First, make sure you have run the workspace and have feature caches.

Then, in the menu, go to File > Save As Template. You can save it to whatever location you wish. When prompted, be sure to have the Include Feature Caches option checked:

Save as Template

Now if we come back to this project later or share it, the user can reopen the template and have all our cached data ready for use.

Check the size of the template file that you just created. You'll see that it is around 60 MB in size, which is fairly large for a template. It's not a problem to have a large template file, but it does indicate a lot of data is being cached and that this could affect the workspace's performance.

Note the size of the template; you will need this value for a quiz question.

4) Remove Unnecessary Attributes

One aspect of data is the number of attributes and lists. Since there are a lot of additional attributes to remove but only a few we need to keep, we will use the AttributeKeeper transformer. Place the AttributeKeeper between the AttributeValueMapper_2 and the ExpressionEvaluator transformers:

Use the AttributeKeeper's Attributes to Keep parameter to keep only CrimeValue, NoiseZoneScore, and PoolDistance. Take note of the names of the attributes that we are not keeping. We might be able to remove them earlier in the workspace.

5) Remove Lists

If you inspect a single feature in the Aggregator's Output port cache, you will see it stores a lot of attributes like CrimeList{}.City or CrimeList{}.Block. The final output of the workspace is a single score, so keeping all of these component attributes that were used to calculate the score is not necessary. These excess attributes clutter the display and inspecting the output becomes hard. Keeping these unused, large attributes also slows the performance of the workspace - even if that's mitigated by using caches during development.

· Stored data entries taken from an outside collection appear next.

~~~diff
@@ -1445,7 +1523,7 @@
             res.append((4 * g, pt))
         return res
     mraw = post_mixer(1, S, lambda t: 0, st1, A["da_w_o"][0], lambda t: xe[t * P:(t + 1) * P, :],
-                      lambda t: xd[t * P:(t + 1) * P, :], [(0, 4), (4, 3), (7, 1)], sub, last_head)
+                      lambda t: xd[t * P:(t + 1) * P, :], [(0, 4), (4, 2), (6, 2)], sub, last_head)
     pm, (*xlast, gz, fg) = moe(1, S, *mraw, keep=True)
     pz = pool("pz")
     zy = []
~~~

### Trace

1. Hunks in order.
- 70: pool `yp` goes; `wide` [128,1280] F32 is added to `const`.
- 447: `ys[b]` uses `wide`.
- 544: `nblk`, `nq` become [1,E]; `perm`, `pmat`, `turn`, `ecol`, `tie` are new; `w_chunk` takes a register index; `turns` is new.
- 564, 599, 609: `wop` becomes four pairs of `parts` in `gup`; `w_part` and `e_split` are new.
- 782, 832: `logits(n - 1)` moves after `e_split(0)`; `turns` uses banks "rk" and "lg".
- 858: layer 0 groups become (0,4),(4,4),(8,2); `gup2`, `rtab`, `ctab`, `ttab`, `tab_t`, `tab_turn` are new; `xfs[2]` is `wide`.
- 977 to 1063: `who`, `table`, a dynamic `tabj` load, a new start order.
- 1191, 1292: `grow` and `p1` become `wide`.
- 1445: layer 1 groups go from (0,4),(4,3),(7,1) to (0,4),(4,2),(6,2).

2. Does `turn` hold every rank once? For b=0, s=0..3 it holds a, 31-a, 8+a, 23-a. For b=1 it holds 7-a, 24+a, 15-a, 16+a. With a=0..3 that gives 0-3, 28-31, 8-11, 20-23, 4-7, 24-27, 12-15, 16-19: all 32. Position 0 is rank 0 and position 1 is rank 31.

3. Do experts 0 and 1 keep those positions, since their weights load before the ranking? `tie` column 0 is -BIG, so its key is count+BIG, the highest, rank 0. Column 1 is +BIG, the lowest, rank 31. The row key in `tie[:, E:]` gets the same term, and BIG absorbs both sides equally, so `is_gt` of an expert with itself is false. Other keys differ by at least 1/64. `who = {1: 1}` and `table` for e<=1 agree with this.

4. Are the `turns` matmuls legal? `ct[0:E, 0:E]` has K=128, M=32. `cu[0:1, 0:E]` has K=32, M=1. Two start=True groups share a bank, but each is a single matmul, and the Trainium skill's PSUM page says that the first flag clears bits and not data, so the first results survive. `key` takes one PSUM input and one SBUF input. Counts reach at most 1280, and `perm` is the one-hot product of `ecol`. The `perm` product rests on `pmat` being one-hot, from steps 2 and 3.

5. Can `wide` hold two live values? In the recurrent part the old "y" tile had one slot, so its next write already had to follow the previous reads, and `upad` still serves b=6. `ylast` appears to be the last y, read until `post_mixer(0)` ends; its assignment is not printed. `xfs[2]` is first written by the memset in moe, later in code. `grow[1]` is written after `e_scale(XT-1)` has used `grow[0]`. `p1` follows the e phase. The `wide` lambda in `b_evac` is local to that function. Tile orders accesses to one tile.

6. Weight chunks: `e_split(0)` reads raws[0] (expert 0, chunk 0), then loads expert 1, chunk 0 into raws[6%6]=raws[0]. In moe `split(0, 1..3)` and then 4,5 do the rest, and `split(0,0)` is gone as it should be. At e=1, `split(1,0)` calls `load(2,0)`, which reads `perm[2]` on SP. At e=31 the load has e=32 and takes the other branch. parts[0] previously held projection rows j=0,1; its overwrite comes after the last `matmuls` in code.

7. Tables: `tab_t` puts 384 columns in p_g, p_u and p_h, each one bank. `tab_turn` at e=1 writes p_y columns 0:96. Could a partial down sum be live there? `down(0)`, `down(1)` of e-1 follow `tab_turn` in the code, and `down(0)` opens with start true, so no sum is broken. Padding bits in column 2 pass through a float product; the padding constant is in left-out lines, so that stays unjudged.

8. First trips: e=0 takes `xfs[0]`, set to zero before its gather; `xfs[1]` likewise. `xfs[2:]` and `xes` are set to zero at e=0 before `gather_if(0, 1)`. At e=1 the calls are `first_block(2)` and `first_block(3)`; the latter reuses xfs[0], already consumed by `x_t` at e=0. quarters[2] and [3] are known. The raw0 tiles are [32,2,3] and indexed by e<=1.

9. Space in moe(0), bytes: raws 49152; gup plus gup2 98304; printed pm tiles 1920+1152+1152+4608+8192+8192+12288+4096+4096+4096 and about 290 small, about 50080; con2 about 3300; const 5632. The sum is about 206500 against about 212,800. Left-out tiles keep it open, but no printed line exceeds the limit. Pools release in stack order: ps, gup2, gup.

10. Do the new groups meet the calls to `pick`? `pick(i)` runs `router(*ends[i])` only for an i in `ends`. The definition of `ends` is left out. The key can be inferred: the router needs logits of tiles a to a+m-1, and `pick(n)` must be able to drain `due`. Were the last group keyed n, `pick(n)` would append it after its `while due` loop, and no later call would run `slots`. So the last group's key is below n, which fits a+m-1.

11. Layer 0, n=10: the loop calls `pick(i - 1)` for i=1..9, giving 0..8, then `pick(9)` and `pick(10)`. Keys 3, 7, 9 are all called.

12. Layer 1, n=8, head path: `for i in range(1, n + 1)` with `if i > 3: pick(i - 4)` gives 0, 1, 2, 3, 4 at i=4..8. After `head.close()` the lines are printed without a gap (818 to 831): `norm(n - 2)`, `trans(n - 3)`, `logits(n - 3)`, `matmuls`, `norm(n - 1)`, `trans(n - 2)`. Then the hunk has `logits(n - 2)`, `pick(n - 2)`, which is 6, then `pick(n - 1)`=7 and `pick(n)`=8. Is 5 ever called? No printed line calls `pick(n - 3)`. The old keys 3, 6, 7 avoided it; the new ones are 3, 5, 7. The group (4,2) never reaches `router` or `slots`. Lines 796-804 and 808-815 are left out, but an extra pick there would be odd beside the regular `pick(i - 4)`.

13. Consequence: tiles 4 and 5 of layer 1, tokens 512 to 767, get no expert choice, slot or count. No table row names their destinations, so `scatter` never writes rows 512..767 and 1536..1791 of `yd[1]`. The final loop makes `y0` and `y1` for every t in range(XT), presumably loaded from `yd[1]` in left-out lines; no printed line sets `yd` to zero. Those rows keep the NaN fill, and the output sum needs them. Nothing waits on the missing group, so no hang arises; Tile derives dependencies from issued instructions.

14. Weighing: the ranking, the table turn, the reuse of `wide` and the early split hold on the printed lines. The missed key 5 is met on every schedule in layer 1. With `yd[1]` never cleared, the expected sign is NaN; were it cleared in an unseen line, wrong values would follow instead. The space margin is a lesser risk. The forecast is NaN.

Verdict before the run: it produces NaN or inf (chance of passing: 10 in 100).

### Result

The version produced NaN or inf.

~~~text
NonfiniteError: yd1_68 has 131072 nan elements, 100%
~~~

If you have identified a troublesome attribute on a feature but are unsure where it is being generated, you can track it down by pressing Ctrl+F and searching for its name. Try this with CrimeList. The search results show up in the Navigator window, and there you will find the Aggregator transformer is creating CrimeList.

Check the parameters for the Aggregator transformer and turn off the Generate List parameter, to prevent the list from being created. This step will cause many caches to become stale, but we will re-run the workspace shortly to solve this.

6) Remove Extra Feature Types

Another reason a workspace is running slowly is if you are reading in extra data that is not being used. It looks like the original author read in the PostcodeBoundaries feature type from the Addresses.gdb. Additionally, they must have originally calculated walking distance to parks instead of pools, and they didn't remove the Parks feature type once we were done with it. Delete both of those now and click Yes on any warnings that pop up.

7) Collapse the Bookmark

Another source of excess caching is transformers producing output that we don't need to inspect. These can be prevented by hiding these transformers within a collapsed bookmark.

Add a bookmark around all of the transformers between the PostalAddress reader and the FeatureJoiner, by selecting all the transformers and pressing ctrl+B on your keyboard. Then name the bookmark Prepare Addresses to Join:

Now we can collapse the bookmark and then when we re-run the translation only the last transformer will have a cache. To collapse the bookmark, click on the arrow beside the bookmark name:

8) Run the Workspace

Now run the workspace by clicking on the ExpressionEvaluator and choosing Run to This or just click the run button.

The workspace will run and data will be cached, but for the collapsed bookmark, only one cache will be created for its five transformers. Attributes unnecessary to the output will also be removed by the AttributeKeeper.

Save the workspace as a new template and check the option to include caches. Check the file size of the new template. It should be considerably smaller. Note its size; you will need it to answer a quiz question!